さらなるメリットとして、植物由来のタンパク質への転換を図ることで、オランダや欧州において農業に利用されている土地や資源(水や肥料など)を、現在の「5倍から6倍」程度、解放できるそうだ!つまり、その分を、放牧に利用したり自然に戻したりできるという。これは、環境負荷の低減という意味で極めて説得力がある。但し、エンドウ豆の栽培の途中では、タンパク質の副産物として、でんぷんが大量に産出されること、大豆の場合は、サラダ油が副産物として生み出されることを考慮する必要がある。

では、それにも関わらず、人類は何故、未だに大量の「家畜」を飼い、大量の「肉」を消費しているのだろうか?

米国発の「インポッシブル・バーガー」や「ビヨンド・ミート」が支持を得つつあることは周知のとおりだが、それでも、ヴィーガン食(完全菜食主義者)やオーガニック食品は、まだまだ極一部の人たちにしか浸透していない。

何事も「変化は痛みを伴う」が、人間は「食」に関してかなり保守的ということだ。生まれ育った食習慣を変えることは、そう簡単ではない。

マーケティング的には、新しい食品として売り出すよりも、「インポッシブル・バーガー」や「ビヨンド・ミート」の名前のとおり、従来の「肉」に関連付けて売り出した方が人々の心に響くし、「味」に関しても、いかにして「本物の牛肉」に近づけるか? が成功要因になる。

僕は今から2年前、シリコンバレーのレストランで初めてインポッシブル・バーガーを食べたが、牛肉とほぼ同じ食感で、牛肉よりもシツコクなく、個人的には「こっちの方がいいな(健康にも良いし)」と思った。

ここでは詳細なデータを紹介することは省略するが、温室効果ガス(CO2)の排出量に関しては、クルマの排気ガスがもたらすものよりも、畜産によりもたらされる量の方が圧倒的に多い。

特にアメリカでは、畜産業界は大きな「票田」になっていることもあり、政治的問題と密接に関係しており、一筋縄ではいかない問題であるのは間違いないが、「人類の未来」は「植物の時代」にしかないと断言できるだろう。
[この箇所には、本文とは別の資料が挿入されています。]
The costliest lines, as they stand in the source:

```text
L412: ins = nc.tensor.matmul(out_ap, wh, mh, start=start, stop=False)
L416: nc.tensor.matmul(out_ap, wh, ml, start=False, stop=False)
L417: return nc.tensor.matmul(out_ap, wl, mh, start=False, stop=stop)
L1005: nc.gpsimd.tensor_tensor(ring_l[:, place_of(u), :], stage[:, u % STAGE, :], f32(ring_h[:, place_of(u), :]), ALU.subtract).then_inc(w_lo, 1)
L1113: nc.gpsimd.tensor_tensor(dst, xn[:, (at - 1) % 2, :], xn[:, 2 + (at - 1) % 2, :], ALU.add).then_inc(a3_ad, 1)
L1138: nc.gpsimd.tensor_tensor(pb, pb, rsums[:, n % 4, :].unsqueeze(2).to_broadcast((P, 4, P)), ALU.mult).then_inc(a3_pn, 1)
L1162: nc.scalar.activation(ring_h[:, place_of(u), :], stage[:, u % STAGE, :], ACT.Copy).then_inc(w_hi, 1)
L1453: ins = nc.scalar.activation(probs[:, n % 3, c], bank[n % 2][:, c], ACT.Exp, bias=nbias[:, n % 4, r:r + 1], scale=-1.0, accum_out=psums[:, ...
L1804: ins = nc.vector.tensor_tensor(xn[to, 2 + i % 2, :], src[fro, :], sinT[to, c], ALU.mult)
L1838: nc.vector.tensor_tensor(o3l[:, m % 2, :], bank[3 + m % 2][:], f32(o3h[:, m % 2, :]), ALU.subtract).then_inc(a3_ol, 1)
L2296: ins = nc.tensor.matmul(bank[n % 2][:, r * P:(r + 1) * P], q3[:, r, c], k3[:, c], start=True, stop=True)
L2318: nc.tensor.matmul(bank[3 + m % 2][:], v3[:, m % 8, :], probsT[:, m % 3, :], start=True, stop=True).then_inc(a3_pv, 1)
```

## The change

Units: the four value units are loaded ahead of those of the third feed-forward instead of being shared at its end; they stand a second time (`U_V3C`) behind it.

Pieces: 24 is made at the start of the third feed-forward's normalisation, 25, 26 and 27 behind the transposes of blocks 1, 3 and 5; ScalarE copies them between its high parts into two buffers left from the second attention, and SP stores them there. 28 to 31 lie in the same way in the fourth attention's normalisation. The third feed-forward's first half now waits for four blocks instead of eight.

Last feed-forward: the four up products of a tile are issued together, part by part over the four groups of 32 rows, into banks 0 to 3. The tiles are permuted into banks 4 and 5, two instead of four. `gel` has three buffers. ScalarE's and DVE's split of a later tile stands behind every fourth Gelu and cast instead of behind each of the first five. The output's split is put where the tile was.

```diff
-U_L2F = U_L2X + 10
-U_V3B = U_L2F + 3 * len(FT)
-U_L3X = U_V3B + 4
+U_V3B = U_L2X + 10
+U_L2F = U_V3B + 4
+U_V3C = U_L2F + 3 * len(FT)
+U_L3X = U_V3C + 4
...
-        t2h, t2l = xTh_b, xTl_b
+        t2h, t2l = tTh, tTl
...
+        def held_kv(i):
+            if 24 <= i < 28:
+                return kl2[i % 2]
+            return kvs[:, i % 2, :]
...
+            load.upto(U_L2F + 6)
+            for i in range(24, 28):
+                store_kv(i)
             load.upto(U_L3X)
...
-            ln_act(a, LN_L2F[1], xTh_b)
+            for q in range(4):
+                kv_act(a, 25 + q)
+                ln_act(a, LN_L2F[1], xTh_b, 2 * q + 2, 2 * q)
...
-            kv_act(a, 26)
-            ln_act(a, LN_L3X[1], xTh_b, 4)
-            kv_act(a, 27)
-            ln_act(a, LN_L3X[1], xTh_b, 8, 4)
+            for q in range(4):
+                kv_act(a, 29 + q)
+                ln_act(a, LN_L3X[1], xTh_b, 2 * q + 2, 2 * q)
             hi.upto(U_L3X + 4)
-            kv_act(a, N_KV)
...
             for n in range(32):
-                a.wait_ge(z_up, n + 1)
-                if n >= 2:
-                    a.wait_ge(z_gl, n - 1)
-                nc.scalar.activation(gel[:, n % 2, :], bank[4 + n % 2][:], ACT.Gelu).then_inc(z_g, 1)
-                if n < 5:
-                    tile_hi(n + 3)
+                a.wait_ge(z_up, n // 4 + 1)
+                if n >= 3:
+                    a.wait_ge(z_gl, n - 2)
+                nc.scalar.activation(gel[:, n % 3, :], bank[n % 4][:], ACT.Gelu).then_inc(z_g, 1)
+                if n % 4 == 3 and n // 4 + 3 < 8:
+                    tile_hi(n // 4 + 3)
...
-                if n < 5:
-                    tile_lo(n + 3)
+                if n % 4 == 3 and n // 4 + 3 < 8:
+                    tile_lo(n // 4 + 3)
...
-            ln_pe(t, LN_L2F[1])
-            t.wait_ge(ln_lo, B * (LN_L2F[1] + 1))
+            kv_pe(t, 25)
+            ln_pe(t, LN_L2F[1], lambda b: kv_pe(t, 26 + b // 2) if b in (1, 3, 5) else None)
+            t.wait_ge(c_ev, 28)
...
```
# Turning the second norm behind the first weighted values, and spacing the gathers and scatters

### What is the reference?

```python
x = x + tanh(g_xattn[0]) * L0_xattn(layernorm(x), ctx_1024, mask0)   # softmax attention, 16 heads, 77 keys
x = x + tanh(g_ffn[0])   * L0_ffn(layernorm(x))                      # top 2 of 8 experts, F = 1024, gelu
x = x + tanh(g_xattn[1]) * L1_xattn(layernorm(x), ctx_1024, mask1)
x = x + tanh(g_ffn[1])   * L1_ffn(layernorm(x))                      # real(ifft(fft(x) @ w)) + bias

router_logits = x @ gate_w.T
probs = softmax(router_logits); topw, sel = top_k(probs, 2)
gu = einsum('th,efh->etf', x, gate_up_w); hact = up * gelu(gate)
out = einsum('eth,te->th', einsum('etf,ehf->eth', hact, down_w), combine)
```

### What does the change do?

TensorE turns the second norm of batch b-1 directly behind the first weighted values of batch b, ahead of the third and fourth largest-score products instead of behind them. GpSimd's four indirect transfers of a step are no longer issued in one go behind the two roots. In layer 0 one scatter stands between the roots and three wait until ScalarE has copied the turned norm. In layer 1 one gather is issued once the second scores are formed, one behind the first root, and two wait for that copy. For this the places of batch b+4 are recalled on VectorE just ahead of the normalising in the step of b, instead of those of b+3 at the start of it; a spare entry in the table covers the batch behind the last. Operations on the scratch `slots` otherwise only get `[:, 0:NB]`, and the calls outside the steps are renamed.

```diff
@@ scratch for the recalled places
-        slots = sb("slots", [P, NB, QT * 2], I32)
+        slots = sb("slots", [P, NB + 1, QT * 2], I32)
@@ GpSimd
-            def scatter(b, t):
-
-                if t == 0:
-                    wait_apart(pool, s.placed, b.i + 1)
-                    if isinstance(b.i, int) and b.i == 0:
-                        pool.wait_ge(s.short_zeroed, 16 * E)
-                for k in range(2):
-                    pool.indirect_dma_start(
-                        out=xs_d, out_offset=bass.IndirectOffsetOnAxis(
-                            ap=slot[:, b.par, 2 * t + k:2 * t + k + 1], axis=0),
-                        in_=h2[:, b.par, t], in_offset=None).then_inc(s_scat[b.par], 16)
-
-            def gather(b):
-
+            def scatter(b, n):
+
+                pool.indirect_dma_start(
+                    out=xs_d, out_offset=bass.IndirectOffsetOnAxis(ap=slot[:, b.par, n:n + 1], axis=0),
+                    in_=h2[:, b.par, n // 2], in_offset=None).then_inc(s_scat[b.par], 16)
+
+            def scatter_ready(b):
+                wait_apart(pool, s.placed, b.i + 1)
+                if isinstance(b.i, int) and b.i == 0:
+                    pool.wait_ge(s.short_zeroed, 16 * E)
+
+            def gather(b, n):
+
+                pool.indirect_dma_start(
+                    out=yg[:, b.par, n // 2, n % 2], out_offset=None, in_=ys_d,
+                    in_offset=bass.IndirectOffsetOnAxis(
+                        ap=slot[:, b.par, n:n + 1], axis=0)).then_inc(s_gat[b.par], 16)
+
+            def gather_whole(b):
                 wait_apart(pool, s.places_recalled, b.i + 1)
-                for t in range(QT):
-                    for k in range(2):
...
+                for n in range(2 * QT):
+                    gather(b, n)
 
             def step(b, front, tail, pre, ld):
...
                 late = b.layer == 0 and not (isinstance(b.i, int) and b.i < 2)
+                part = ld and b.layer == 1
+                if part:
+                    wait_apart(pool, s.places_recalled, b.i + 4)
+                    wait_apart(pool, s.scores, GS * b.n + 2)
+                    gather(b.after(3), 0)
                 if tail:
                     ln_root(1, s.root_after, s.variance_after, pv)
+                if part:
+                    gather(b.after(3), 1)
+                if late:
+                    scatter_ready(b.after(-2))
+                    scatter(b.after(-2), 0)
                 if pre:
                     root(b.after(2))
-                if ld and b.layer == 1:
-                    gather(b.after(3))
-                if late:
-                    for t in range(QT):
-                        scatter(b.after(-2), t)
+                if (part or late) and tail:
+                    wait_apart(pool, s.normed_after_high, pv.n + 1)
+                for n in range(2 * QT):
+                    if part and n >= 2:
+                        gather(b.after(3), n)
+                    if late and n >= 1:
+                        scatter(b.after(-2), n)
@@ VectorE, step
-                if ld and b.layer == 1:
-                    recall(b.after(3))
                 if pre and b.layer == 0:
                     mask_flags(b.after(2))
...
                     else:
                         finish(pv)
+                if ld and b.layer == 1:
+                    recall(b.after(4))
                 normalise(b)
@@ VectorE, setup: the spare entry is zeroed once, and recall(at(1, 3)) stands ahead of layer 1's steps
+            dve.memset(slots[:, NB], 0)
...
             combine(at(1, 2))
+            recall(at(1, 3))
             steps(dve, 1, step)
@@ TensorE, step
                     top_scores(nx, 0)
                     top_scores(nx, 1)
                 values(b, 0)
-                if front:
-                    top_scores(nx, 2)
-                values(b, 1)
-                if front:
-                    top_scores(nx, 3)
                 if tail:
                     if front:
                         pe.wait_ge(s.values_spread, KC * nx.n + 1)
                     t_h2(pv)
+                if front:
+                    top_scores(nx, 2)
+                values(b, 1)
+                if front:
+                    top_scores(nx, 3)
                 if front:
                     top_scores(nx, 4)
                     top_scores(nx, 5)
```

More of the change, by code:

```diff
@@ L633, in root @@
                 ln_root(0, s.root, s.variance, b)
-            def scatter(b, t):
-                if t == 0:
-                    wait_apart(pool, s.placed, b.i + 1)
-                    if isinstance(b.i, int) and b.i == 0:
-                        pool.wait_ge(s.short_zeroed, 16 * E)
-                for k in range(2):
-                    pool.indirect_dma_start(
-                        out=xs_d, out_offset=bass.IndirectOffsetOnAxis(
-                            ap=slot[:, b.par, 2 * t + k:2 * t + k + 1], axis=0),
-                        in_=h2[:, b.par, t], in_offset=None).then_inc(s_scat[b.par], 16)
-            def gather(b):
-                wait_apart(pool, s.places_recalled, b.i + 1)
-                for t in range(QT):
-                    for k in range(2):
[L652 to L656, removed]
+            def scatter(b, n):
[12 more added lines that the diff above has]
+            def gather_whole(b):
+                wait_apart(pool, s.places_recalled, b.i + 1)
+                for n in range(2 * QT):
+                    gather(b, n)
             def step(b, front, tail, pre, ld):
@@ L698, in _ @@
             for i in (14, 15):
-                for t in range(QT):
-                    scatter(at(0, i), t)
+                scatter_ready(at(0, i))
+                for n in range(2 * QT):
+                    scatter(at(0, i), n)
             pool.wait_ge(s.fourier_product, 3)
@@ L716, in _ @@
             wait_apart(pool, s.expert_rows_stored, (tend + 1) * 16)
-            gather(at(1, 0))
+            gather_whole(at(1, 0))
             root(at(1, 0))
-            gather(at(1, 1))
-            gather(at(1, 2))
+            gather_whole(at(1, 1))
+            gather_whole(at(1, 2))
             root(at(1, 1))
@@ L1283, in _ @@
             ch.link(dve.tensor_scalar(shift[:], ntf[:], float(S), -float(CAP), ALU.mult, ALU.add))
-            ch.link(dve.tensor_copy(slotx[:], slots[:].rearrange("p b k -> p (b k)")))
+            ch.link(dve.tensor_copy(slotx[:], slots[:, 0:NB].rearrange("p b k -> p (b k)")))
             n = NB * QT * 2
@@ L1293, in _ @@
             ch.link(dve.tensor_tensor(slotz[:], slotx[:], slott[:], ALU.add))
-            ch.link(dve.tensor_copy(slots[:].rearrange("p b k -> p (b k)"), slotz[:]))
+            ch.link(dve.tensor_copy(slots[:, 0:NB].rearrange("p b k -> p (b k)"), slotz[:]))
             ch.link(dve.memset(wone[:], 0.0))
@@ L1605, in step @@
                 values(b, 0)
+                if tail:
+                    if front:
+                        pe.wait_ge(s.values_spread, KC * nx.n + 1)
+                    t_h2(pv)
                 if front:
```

因みに、カバー写真は、妻が作った「ローストポーク(ローズマリー風味)」である。手前味噌だが、かなり美味しい。

肉食を完全に止めることは難しいかもしれないが、前述のとおり、自然に放牧されて作られた牛肉や豚肉なら、環境破壊を最小限に留めることができるし、それほど頻繁に牛肉や豚肉や鶏肉を食べる必要もない

僕の拙い知識に基づく考察ではあるが、皆さんは、どう思われただろうか?

May 2nd(Sun), 2020. Just another day on our rooftop in the Social Distance Days.